The Murky Future of the Baltimore Orioles

The 2017 season marked the first time since 2011 that the Baltimore Orioles finished with a sub-.500 record, with the club winning just 75 games and finishing last in the American League East. 2018 presents another obstacle for the Orioles, thanks in part to a division that has gotten considerably stronger.

The New York Yankees added Giancarlo Stanton, the reigning 2017 National League Most Valuable Player, to an already star-studded and youthful roster. The Boston Red Sox have won 93 games in each of the last two years and just added J.D. Martinez, one of baseball’s best hitters, to their roster. The Toronto Blue Jays have made numerous under-the-radar moves, putting them in Wild Card contention. Baltimore’s only hope for avoiding last place may be due to the Tampa Bay Rays moving towards a rebuild.

The Orioles, in the midst of all of this, have had an extremely uneventful offseason up until the past week, when they added Andrew Cashner and brought back Chris Tillman. Given that those pitchers are projected for a 5.22 and 5.27 ERA, respectively, it’s fair to say the club still hasn’t done enough to contend this year. The Orioles offense should bash plenty of home runs (232 in 2017) and the bullpen should perform well, even with Zach Britton out until midseason, but there are huge question marks around the starting rotation, the team defense, and their overall speed.

Baltimore, however, has a bigger problem on their hands: Manny Machado, Adam Jones, and Britton are all slated to hit free agency after 2018. Machado has been baseball’s 10th-best position player by FanGraphs wins above replacement (fWAR) with 16.2 during the last three seasons. Jones has averaged 2.88 fWAR every year since he became a regular in 2008 in Baltimore. Since his transition to the bullpen in 2014, Britton has the second lowest ERA (1.61) among relievers. General Manager Dan Duquette and manager Buck Showalter are also in their final years of their respective contracts.

Obviously, losing those three players to free agency, along with Duquette and Showalter, would be a huge dagger to the organization. What is more concerning, however, is the Orioles front office and ownership’s direction for the team. They have tried to move Manny Machado in a trade but have been unsuccessful in doing so. There have been no discussions for extensions with players such as Adam Jones and Jonathan Schoop. Tension between owner Peter Angelos and the rest of the organization has put the Orioles in an odd spot heading into 2018.
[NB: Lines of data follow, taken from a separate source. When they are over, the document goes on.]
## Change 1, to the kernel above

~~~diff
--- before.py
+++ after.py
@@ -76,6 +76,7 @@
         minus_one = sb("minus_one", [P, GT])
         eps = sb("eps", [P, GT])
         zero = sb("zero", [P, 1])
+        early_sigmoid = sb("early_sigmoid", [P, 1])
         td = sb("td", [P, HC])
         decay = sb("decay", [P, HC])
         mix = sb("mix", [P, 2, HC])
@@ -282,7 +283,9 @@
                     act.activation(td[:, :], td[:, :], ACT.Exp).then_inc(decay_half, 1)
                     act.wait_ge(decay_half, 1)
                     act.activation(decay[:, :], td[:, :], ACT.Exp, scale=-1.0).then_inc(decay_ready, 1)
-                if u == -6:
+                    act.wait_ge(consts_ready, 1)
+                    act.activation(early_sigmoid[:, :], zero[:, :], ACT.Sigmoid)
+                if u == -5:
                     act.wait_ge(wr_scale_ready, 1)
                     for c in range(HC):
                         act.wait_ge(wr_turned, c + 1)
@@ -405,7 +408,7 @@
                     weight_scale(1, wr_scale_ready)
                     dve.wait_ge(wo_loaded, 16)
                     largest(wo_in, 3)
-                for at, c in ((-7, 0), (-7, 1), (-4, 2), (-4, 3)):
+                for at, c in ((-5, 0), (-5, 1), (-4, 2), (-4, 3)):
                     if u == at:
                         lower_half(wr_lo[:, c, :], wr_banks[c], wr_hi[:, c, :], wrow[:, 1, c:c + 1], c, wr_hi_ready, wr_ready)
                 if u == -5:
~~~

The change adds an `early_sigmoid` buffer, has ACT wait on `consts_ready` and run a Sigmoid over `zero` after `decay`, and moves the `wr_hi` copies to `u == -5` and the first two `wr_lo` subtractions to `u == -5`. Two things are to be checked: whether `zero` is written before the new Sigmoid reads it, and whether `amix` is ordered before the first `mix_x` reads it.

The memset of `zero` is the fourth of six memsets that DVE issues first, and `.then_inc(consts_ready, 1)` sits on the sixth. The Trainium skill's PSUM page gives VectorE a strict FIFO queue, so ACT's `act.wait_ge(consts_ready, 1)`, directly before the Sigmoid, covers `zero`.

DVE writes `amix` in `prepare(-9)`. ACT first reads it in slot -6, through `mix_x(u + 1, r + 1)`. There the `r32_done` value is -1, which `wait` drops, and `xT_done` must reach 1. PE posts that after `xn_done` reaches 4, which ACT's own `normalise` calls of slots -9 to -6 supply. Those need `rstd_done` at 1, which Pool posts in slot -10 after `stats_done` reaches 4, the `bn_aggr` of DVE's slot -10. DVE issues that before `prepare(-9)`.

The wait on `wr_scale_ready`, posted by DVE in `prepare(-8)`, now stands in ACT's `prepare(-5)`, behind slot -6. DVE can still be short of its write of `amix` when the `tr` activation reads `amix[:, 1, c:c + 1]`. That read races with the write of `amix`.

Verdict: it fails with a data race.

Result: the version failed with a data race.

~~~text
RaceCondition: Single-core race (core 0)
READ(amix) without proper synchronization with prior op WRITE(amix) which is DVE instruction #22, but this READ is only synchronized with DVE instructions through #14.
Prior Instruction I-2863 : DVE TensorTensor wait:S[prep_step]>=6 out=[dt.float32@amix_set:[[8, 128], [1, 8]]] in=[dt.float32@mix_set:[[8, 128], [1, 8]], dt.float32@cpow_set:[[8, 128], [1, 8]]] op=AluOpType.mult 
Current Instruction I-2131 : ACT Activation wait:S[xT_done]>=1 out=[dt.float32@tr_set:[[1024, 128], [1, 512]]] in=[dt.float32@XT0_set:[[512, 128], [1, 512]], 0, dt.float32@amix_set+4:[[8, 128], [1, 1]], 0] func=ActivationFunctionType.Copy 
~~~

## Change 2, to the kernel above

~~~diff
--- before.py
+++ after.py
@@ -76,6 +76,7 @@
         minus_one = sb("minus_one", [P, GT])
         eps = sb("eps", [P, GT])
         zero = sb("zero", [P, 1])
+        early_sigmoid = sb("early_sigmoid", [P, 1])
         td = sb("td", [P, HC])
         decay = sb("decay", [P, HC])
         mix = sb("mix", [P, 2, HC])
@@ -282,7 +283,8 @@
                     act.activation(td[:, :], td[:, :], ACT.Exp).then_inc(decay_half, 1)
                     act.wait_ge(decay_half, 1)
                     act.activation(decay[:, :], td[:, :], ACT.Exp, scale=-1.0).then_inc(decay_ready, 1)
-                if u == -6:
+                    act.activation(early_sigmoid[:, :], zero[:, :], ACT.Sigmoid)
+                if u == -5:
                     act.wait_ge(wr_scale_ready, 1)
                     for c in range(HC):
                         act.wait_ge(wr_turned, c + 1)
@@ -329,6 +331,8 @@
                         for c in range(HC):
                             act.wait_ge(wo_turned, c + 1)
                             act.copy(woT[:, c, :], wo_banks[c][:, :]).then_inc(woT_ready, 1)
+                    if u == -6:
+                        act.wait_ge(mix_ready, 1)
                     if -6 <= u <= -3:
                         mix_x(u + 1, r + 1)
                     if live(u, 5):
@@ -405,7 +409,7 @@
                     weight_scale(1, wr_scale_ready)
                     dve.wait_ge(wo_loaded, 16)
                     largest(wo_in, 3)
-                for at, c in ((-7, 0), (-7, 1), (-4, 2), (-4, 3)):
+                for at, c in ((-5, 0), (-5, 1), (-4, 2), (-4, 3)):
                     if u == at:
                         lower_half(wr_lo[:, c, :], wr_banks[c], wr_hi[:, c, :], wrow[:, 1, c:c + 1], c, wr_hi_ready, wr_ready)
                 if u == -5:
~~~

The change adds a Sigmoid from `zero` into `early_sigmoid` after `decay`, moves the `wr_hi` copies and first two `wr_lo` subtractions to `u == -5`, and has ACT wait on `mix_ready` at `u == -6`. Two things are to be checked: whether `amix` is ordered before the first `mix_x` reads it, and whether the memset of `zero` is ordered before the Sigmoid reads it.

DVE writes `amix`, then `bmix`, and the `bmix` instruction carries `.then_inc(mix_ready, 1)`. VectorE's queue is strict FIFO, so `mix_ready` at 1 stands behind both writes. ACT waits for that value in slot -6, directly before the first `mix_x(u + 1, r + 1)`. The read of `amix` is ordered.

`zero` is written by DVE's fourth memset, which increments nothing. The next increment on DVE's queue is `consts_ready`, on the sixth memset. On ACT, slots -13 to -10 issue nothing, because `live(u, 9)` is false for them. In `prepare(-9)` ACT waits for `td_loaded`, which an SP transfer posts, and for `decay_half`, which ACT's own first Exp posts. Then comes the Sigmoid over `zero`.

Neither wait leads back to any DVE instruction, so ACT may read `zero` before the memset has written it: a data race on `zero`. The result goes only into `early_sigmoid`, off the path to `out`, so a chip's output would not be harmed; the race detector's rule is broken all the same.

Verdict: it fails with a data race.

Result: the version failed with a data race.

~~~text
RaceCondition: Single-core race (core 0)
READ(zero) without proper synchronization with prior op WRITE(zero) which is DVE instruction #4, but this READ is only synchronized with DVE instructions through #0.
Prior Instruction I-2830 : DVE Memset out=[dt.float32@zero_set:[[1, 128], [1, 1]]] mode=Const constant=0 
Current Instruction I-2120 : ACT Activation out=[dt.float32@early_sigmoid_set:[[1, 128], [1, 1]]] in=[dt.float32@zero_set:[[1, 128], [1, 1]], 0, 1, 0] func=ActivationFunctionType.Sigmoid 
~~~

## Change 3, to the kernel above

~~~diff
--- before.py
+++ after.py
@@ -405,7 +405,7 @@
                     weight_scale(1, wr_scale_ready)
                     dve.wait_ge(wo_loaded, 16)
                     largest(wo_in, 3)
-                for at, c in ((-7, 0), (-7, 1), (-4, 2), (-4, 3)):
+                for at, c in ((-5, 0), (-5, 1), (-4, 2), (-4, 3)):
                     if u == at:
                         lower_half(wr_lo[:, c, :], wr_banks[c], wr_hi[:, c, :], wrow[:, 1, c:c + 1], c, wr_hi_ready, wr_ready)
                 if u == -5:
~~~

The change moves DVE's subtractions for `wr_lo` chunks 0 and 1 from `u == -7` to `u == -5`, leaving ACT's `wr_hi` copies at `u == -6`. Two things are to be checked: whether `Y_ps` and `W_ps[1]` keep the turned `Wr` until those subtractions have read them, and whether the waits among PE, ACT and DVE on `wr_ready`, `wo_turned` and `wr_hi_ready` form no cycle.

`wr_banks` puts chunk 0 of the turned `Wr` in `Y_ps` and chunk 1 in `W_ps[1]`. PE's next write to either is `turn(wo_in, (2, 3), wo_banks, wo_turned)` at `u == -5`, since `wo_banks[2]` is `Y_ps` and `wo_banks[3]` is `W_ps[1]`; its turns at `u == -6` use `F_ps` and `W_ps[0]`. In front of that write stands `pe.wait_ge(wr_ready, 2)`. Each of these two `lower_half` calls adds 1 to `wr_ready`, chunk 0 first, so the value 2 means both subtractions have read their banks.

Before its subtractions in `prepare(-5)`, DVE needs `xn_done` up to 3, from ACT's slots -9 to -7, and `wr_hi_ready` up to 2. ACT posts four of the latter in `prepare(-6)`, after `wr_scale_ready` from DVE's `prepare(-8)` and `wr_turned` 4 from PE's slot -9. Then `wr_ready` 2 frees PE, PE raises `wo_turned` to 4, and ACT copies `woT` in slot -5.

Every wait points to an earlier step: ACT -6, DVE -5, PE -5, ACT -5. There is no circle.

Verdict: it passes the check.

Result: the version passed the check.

The direction, or lack of a direction, puts the organization in an uncomfortable position. FanGraphs projects the Orioles to win 72 games in 2018, the sixth-lowest projected total for any team. PECOTA projections are even more pessimistic, projecting the team to win 69 games. Even if you believe the Orioles are annually underrated by projection systems, it’s far-fetched to believe the Orioles have a roster capable of overtaking the Yankees, Red Sox or even the Blue Jays.

Where exactly does this put Baltimore? The Orioles farm system is decent (ranked 17th by Baseball America), including Major League Baseball caliber regulars such as Chance Sisco and Austin Hays, but there’s no escaping the inevitable rebuild that’s coming soon. That gives the Orioles two options: make one more go at it in 2018 or sell off pieces to mitigate the rebuilding process. The Orioles have picked neither of those routes.
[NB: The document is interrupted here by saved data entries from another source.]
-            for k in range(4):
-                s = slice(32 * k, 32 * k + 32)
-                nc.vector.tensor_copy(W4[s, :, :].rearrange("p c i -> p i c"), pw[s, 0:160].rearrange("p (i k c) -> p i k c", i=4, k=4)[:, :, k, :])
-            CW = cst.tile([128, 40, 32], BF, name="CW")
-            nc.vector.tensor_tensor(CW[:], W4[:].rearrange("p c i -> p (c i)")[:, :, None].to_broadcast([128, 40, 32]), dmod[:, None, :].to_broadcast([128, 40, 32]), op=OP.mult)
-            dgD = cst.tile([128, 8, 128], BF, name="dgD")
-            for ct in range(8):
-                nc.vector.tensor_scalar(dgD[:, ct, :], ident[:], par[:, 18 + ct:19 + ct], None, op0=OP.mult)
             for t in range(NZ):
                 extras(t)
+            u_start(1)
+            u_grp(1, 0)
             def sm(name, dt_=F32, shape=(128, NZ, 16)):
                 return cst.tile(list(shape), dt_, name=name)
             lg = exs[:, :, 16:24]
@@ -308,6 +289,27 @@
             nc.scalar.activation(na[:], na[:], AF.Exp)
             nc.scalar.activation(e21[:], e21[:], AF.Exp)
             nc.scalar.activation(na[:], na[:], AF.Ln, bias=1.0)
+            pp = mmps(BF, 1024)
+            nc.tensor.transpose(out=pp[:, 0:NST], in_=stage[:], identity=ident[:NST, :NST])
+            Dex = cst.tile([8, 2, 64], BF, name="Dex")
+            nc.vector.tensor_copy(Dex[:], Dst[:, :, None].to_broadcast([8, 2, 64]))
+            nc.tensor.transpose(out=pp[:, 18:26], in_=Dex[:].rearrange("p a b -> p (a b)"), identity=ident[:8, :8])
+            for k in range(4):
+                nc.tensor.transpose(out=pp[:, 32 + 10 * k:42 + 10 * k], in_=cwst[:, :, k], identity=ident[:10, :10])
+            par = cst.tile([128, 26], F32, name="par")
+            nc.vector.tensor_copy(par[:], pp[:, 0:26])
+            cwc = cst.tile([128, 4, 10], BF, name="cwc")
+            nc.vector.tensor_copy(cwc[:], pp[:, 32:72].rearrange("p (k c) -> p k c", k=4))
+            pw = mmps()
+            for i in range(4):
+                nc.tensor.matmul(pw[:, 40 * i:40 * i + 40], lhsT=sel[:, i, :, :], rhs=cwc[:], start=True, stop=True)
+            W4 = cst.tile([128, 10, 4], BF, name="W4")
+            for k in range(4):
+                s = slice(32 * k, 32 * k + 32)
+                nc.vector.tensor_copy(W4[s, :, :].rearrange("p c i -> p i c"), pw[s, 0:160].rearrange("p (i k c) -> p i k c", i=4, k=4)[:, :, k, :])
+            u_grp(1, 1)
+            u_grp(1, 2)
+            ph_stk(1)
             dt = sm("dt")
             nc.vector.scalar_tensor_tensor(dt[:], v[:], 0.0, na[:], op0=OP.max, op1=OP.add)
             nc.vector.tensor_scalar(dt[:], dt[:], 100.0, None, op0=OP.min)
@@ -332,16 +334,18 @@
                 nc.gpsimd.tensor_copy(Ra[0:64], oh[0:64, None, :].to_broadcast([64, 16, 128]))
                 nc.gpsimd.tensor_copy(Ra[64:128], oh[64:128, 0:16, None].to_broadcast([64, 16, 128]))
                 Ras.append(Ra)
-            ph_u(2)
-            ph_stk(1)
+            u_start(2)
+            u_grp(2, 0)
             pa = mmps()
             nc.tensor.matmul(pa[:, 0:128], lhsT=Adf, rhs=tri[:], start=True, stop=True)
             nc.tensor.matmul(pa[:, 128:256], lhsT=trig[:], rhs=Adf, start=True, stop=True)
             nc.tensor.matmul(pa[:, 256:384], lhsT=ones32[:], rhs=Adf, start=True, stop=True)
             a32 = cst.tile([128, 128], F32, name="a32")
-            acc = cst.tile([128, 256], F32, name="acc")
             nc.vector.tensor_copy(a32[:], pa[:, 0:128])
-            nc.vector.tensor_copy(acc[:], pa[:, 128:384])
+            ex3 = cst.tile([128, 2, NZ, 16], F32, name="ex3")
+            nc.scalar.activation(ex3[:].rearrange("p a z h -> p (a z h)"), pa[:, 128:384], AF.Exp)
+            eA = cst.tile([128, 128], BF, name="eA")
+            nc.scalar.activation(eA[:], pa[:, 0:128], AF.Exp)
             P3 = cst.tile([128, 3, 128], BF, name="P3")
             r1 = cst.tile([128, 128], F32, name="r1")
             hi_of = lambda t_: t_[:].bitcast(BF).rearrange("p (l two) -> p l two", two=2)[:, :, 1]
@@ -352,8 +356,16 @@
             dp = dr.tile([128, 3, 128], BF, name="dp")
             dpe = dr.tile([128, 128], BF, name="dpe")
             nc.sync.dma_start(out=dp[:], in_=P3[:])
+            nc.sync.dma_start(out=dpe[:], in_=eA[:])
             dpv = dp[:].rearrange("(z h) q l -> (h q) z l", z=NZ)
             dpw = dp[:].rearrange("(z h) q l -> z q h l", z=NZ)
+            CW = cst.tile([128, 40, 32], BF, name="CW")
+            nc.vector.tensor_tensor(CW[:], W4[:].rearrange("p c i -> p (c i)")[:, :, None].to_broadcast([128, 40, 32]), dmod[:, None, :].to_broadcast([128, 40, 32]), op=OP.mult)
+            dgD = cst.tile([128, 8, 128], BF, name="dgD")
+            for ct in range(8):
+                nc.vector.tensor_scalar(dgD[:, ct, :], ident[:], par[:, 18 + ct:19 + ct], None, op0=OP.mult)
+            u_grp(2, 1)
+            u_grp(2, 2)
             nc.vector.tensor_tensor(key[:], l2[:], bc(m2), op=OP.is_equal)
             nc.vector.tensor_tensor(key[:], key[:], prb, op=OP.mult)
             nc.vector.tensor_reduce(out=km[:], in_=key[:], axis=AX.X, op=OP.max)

The Orioles could go the direction of the 2017 Kansas City Royals, hoping for a playoff run and just letting their pending free agents leave and reward them with draft picks. They could try selling at the trade deadline as well but we’ve seen pending free agents get moved for very little recently (see, J.D. Martinez), which doesn’t benefit Baltimore much. Realistically, the time to move pieces should’ve been last year but it’s a moot point now.
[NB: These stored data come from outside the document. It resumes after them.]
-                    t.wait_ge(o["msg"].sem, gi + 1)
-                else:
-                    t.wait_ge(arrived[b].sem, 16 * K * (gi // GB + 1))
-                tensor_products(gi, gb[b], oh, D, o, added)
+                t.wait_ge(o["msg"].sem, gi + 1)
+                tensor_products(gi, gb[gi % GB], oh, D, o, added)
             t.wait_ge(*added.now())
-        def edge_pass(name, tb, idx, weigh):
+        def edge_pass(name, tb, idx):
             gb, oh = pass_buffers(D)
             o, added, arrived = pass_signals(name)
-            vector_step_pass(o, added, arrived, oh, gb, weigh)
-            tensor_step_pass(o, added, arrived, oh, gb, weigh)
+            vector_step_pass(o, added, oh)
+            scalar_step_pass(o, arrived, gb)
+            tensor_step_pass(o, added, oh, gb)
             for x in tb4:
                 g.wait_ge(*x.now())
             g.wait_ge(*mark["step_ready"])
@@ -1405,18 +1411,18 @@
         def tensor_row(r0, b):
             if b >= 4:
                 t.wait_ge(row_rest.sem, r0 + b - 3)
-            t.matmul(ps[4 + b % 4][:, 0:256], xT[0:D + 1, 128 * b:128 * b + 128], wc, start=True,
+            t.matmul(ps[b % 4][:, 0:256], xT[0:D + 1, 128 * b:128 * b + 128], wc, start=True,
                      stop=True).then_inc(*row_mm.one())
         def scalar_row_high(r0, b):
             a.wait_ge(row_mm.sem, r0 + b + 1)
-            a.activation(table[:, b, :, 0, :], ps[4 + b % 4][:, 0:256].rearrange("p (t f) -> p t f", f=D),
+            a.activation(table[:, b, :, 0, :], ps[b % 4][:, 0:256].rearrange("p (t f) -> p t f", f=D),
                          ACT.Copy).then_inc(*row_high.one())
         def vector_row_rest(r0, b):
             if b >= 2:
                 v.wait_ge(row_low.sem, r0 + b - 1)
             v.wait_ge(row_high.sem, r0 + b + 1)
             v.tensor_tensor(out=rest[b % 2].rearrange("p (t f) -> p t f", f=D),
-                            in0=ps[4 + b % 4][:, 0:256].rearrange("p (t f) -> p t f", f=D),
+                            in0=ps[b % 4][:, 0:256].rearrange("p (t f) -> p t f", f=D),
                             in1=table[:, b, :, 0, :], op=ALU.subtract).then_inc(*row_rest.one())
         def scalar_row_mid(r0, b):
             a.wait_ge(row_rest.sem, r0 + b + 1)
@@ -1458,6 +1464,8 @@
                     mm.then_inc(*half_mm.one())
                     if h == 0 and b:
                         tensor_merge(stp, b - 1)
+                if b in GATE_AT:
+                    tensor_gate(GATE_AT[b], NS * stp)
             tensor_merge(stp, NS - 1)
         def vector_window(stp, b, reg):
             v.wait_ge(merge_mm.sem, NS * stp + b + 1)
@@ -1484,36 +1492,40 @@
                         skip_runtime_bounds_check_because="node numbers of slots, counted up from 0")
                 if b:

With so many teams blatantly not trying to win in 2018, it’s possible Baltimore feels they have a chance to compete with the roster they have. If they pull off a contending season, it makes their lack of transactions look more defensible. If they struggle to finish above .500, the next calendar year in Baltimore could be a rough one, possibly one that results in a lot of turnover on the roster and in the front office.